The administration was sending Defense Secretary Donald
Rumsfeld and Secretary of State Condoleezza Rice to the region
on Sunday. Homeland Security Secretary Michael Chertoff was due
to travel there later on Saturday.
"If you look at the effect of this hurricane, except for
the fact that there was no immediate large loss of life, for
all intents and purposes it's as if an atomic bomb was dropped
on New Orleans," Chertoff said.
Most of Katrina's victims are poor and black, unable to
evacuate the area as the storm raced in, and the tragedy has
highlighted the vast racial divide in the United States.

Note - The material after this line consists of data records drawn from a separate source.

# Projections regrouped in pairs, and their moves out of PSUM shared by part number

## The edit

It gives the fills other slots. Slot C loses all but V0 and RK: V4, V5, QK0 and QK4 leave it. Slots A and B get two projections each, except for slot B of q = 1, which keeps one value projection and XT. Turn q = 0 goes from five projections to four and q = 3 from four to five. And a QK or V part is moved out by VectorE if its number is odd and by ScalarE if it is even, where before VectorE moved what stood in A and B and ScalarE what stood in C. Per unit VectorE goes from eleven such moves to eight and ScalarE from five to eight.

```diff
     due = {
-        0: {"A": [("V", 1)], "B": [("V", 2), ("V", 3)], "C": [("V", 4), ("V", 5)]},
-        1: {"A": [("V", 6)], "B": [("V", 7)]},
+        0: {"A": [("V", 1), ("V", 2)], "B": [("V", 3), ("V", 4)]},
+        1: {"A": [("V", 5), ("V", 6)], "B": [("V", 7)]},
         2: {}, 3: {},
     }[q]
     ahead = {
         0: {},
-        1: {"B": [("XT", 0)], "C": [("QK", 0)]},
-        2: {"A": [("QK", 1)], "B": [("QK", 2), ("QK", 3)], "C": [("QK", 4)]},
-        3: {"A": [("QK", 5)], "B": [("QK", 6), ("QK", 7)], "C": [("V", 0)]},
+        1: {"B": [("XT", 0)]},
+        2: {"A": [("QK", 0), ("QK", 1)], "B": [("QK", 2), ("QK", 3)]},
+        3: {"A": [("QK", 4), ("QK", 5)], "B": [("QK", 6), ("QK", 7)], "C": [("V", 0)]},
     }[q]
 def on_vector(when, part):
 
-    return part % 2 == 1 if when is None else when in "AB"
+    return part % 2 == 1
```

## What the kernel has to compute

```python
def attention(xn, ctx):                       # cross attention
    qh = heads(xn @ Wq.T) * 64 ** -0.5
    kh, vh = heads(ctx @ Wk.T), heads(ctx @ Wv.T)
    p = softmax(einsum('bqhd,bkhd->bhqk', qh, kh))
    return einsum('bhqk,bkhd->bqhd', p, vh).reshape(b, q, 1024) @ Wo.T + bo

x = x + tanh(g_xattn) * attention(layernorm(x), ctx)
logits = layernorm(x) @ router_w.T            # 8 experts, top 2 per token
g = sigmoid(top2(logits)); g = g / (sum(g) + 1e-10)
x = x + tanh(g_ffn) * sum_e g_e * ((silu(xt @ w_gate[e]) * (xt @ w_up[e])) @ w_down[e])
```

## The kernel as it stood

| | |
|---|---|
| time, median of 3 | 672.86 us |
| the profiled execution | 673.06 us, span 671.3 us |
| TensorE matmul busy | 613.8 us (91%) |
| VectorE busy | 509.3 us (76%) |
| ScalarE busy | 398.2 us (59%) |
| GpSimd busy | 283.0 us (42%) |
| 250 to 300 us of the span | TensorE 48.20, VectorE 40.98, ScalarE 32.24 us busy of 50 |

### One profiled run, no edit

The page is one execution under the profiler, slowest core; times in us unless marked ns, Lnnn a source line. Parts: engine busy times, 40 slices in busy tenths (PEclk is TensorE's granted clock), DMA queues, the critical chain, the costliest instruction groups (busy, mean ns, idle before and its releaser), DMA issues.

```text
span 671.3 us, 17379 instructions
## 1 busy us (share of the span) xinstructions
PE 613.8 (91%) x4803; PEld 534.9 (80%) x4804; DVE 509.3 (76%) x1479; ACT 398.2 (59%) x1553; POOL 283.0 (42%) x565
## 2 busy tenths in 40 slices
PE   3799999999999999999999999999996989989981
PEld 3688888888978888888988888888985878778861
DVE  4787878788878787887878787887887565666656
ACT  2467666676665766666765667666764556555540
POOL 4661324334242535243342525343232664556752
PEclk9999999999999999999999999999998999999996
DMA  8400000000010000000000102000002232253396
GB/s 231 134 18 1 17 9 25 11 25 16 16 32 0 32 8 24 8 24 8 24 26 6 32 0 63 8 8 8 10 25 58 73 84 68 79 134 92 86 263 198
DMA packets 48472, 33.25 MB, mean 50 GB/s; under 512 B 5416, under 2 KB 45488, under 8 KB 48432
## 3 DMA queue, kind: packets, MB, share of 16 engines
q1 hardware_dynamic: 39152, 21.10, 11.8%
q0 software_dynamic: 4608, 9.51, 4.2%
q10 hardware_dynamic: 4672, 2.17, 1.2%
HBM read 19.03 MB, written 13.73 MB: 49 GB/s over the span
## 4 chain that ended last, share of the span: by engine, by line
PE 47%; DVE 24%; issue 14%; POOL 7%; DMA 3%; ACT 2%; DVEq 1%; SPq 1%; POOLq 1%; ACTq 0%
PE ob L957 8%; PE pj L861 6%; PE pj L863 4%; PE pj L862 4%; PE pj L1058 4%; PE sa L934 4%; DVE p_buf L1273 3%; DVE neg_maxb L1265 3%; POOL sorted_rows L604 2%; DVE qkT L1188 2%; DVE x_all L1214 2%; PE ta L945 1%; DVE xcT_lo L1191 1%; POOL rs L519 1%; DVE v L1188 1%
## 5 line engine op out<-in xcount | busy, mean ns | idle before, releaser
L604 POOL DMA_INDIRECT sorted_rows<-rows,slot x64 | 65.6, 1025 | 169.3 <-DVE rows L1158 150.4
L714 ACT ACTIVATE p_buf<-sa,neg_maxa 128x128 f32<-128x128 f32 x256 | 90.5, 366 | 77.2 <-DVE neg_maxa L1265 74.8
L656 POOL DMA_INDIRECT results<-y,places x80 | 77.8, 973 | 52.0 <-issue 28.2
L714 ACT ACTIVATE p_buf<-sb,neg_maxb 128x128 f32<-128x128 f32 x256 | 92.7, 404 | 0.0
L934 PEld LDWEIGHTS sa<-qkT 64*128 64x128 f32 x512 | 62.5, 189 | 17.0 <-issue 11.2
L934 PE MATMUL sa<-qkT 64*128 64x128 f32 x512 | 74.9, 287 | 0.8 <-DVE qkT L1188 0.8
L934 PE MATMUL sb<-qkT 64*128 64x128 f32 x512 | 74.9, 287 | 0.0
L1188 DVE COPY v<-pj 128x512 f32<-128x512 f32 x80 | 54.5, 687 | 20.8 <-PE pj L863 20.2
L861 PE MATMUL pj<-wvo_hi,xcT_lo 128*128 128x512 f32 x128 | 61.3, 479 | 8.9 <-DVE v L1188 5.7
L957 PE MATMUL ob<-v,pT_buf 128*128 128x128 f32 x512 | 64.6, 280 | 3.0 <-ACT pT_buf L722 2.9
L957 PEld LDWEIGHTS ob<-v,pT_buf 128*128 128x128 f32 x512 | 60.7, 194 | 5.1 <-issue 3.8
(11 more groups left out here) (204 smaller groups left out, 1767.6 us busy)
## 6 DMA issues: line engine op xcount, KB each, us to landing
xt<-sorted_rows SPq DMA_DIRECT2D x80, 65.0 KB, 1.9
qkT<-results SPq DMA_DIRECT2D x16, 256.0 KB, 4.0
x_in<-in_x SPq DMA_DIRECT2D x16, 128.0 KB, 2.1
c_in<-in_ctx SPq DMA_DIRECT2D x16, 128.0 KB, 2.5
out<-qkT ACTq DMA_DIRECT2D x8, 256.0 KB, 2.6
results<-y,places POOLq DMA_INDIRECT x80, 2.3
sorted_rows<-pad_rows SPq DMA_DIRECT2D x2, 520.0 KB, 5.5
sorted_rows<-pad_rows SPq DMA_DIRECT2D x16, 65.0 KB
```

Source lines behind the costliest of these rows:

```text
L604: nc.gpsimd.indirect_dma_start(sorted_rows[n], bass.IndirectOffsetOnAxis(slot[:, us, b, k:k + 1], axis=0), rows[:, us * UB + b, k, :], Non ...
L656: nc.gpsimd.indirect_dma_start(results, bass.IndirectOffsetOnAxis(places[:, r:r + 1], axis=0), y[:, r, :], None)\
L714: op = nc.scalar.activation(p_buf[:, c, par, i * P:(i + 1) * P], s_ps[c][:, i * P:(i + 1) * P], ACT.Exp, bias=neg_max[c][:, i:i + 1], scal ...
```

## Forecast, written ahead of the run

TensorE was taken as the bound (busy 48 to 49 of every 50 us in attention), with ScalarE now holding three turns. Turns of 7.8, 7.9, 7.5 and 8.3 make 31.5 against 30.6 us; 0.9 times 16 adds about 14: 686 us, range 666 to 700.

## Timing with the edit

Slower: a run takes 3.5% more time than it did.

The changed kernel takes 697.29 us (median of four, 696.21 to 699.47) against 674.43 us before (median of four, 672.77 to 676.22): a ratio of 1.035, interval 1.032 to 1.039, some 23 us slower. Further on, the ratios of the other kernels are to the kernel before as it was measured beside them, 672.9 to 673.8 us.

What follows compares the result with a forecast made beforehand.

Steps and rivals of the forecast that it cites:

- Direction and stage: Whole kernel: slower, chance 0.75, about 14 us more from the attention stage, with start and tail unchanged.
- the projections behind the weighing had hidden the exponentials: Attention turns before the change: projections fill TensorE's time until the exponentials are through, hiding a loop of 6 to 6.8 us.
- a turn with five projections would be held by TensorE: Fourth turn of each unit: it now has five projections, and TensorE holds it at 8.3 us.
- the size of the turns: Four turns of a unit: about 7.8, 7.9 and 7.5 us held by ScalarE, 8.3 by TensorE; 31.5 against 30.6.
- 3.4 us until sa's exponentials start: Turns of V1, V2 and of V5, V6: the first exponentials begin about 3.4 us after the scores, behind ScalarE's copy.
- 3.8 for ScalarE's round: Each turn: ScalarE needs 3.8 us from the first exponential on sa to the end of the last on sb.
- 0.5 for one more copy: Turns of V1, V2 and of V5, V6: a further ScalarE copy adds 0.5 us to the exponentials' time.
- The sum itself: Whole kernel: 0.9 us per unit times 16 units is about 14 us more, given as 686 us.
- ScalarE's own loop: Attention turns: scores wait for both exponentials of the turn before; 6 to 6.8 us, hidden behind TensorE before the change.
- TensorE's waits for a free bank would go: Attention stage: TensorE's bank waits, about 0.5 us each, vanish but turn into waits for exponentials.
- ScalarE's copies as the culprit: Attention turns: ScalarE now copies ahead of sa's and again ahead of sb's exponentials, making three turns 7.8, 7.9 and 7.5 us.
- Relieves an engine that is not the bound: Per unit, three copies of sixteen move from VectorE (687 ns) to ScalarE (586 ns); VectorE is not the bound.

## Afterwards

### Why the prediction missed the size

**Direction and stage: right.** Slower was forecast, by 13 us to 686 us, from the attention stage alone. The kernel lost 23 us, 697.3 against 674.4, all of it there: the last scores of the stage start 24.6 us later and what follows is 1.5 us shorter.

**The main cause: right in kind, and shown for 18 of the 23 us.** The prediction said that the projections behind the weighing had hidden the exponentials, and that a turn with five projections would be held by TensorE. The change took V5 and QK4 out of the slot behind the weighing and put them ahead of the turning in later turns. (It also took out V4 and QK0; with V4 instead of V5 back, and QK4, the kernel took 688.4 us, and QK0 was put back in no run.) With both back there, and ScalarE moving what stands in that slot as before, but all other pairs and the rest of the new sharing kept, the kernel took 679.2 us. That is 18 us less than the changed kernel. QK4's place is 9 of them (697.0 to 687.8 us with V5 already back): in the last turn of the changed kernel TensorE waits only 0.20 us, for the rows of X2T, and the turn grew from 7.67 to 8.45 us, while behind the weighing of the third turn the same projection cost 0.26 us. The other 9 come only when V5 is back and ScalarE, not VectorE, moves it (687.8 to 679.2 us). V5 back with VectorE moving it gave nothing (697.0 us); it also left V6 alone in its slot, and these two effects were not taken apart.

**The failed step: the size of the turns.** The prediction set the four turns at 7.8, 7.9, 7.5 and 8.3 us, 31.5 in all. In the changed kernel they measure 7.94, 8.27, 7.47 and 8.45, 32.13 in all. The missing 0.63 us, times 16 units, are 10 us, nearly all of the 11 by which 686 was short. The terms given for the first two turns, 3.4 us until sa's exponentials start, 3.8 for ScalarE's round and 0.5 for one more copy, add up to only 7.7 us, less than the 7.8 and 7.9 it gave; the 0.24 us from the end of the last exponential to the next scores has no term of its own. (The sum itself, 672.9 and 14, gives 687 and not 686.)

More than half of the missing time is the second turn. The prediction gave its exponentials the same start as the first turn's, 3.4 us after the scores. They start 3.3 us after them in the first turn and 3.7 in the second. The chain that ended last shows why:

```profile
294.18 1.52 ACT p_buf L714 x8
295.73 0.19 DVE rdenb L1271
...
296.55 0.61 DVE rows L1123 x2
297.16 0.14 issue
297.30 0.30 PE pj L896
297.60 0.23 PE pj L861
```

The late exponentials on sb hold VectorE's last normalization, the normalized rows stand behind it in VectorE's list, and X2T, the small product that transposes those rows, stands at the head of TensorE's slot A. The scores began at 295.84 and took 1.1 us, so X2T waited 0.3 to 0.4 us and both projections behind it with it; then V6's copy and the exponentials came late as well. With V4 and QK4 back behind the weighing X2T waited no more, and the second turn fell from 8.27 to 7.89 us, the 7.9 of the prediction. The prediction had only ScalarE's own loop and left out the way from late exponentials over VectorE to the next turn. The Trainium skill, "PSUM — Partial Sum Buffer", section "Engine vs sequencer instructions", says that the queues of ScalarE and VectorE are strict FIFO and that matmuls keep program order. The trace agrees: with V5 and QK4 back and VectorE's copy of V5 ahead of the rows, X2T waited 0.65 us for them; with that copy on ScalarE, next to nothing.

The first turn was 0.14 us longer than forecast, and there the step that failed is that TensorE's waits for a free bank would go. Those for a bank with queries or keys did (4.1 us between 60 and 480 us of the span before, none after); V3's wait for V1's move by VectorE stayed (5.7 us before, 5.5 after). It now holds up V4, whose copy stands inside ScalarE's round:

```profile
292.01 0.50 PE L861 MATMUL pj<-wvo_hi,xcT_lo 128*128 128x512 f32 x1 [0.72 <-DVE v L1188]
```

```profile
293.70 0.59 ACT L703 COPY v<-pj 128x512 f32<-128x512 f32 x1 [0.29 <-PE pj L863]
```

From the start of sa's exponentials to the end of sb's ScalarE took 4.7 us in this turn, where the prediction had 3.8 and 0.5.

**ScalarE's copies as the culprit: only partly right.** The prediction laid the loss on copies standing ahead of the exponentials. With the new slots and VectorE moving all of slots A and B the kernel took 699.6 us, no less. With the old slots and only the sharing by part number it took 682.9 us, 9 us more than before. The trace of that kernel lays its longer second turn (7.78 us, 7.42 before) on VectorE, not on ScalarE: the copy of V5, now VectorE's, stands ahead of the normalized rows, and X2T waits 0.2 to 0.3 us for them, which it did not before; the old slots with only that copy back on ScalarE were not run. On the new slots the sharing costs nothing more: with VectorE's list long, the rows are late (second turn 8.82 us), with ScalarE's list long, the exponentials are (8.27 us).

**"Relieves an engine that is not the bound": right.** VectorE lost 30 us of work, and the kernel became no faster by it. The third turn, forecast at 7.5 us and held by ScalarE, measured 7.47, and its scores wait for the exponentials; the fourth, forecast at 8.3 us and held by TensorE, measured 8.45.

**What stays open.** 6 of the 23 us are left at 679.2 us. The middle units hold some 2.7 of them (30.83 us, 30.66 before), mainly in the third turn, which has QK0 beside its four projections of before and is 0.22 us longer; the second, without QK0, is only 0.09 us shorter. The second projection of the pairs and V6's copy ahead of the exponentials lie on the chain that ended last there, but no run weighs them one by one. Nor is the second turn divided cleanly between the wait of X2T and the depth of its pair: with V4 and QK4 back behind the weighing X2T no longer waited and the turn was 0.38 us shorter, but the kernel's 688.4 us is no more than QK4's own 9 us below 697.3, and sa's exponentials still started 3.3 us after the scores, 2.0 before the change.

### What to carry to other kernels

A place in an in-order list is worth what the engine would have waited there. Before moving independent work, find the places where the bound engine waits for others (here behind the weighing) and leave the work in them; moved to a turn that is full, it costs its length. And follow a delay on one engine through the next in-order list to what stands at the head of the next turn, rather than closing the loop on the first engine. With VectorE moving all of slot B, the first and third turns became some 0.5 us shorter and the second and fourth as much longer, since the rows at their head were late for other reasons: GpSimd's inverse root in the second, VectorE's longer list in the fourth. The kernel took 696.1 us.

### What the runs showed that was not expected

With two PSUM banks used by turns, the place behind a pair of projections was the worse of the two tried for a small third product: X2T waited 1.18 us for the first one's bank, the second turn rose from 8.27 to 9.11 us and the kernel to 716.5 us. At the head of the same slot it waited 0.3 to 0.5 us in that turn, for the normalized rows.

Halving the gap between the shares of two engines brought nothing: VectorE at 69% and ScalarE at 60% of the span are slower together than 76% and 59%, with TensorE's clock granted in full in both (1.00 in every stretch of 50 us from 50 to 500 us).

Some suggested Washington would have moved more quickly if
rich whites were in danger.
"George Bush doesn't care about black people," black rapper
Kanye West alleged during an NBC benefit concert on Friday
night for Hurricane Katrina victims. The Bush administration
has rejected accusations of racial bias in the response to the
hurricane.
Bush promised on Saturday to fix the failings of the
emergency efforts.
"Where our response is not working we'll make it right.
Where our response is working we will duplicate it," he said.
Bush signed a $10.5 billion relief package for Gulf Coast
areas hit by Katrina, and lawmakers said they planned to
allocate more money in the coming weeks.
COLLECTING CORPSES
Michael Brown, director of the Federal Emergency Management
Agency, said rescue teams were collecting bodies and sending
them to morgues, but he declined to discuss a body count.
"We are starting the collection of bodies, treating them
with respect, getting them into morgues and tagging them," he
said.
As Army troops and National Guard units establish control
of New Orleans, they will seek to drive looting gangs off the
streets and disarm them.
Jim Letten, the U.S. Attorney in New Orleans, said law
enforcement agencies were beginning to get a grip on the
situation after the mayhem of the past five days.
"The streets of New Orleans belong to its citizens, not the
violent thugs who have stuck their heads up out of holes in an
attempt to exploit a national tragedy," Letten told reporters.
Across the United States, gas prices vaulted to over $3 a
gallon after Katrina's 140 mph (225 kph) winds shut eight oil
refineries and crippled others.
Marathon Oil, which had one refinery shut and two others
with reduced output due to the hurricane, said it would be back
at full capacity by Monday. It was not immediately clear when
the other refineries shut by the hurricane would resume
production.
The U.S. Army Corps of Engineers said it would take between
36 and 80 days to remove floodwaters that swamped New Orleans.
Work crews gained control over one of the breaches in the
levee and expected to have another major gap closed on
Saturday, said Brig. Gen. Robert Crear.